Regenerar o mundo

Com crise ambiental e social em aceleração, cultura regenerativa se coloca como sucessora da sustentabilidade

Rodrigo Bertolotto De Ecoa, em São Paulo Amanda Miranda/UOL

Não estranhe se você começar a tropeçar cada vez mais por aí em palavras como regeneração, regenerativo ou regenerar. Pode ser em um discurso, um post, uma propaganda, uma discussão de família ou em uma reportagem, como esta aqui. Vivemos tempos destrutivos e, digamos assim, degenerados. Mas muita gente está disposta a enfrentar essa situação.

A cultura regenerativa propõe inicialmente avançar na ideia de sustentabilidade, criada há mais de 30 anos. Atualmente, com as mudanças climáticas e os desastres ecológicos em aceleração, já não basta não agredir o meio ambiente, criar compensações para os desgastes e ficar no 0 a 0. É preciso virar o jogo e fazer com que todas as ações humanas tragam vitalidade para os lugares, dinamizando tanto os ecossistemas quanto as culturas tradicionais. É preciso ativamente recuperar os anos de consumo desenfreado.

Para tanto, cada atividade econômica deve ser planejada, desenhada e aplicada seguindo essa premissa. E, para ser efetivo, o processo deve acontecer nas pessoas, famílias, bairros, cidades, empresas, setores econômicos, regiões e países.

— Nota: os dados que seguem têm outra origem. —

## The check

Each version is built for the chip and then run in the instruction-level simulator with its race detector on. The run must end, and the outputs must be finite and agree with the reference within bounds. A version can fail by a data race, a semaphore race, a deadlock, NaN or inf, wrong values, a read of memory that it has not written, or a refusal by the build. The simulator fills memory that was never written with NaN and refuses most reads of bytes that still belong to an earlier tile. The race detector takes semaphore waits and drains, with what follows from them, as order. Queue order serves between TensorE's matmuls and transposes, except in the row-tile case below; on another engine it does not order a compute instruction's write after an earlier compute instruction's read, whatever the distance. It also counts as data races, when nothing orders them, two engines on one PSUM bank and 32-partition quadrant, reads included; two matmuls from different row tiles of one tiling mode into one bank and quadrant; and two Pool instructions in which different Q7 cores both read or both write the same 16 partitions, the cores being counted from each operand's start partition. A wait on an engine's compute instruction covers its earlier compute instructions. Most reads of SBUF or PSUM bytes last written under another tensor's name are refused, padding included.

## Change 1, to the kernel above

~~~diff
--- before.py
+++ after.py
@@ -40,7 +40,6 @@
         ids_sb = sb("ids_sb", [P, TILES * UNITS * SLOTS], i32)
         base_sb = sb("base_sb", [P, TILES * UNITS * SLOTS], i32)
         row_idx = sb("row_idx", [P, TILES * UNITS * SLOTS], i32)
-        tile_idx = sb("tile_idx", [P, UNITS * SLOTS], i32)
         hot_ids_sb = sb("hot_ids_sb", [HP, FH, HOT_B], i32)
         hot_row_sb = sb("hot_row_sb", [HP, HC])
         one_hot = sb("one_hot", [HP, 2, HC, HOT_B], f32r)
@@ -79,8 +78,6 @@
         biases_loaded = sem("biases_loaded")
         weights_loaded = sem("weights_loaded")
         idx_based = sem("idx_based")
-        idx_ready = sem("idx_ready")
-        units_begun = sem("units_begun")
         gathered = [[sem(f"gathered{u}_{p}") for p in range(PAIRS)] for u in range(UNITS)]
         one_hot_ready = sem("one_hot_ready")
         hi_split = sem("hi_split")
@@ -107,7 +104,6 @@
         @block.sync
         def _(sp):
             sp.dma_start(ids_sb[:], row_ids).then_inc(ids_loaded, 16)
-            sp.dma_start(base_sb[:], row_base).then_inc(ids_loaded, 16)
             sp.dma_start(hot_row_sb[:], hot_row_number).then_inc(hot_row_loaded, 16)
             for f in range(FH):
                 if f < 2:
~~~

"A regeneração interna é o início. Temos que deixar a ideia de que controlamos a natureza e perceber que somos a natureza. Depois, colocar isso da porta para fora. As empresas, os órgãos públicos devem se ver como catalisadores da saúde do lugar aos quais mais pertencem", afirma o engenheiro ambiental Felipe Tavares, fundador do Instituto de Desenvolvimento Regenerativo, escola e consultoria dessa nova área.

Até cinco anos atrás, o termo regenerativo era mais ouvido quando se falava em biologia ou medicina. Afinal, os animais regeneram partes do corpo: lagartixa perde e recupera a cauda, e o próprio ser humano recompõe órgãos, como a pele ou o fígado. A ecologia também usa essa palavra para habitats que se revigoram, com ou sem a ajuda humana. Dali pulou para a economia.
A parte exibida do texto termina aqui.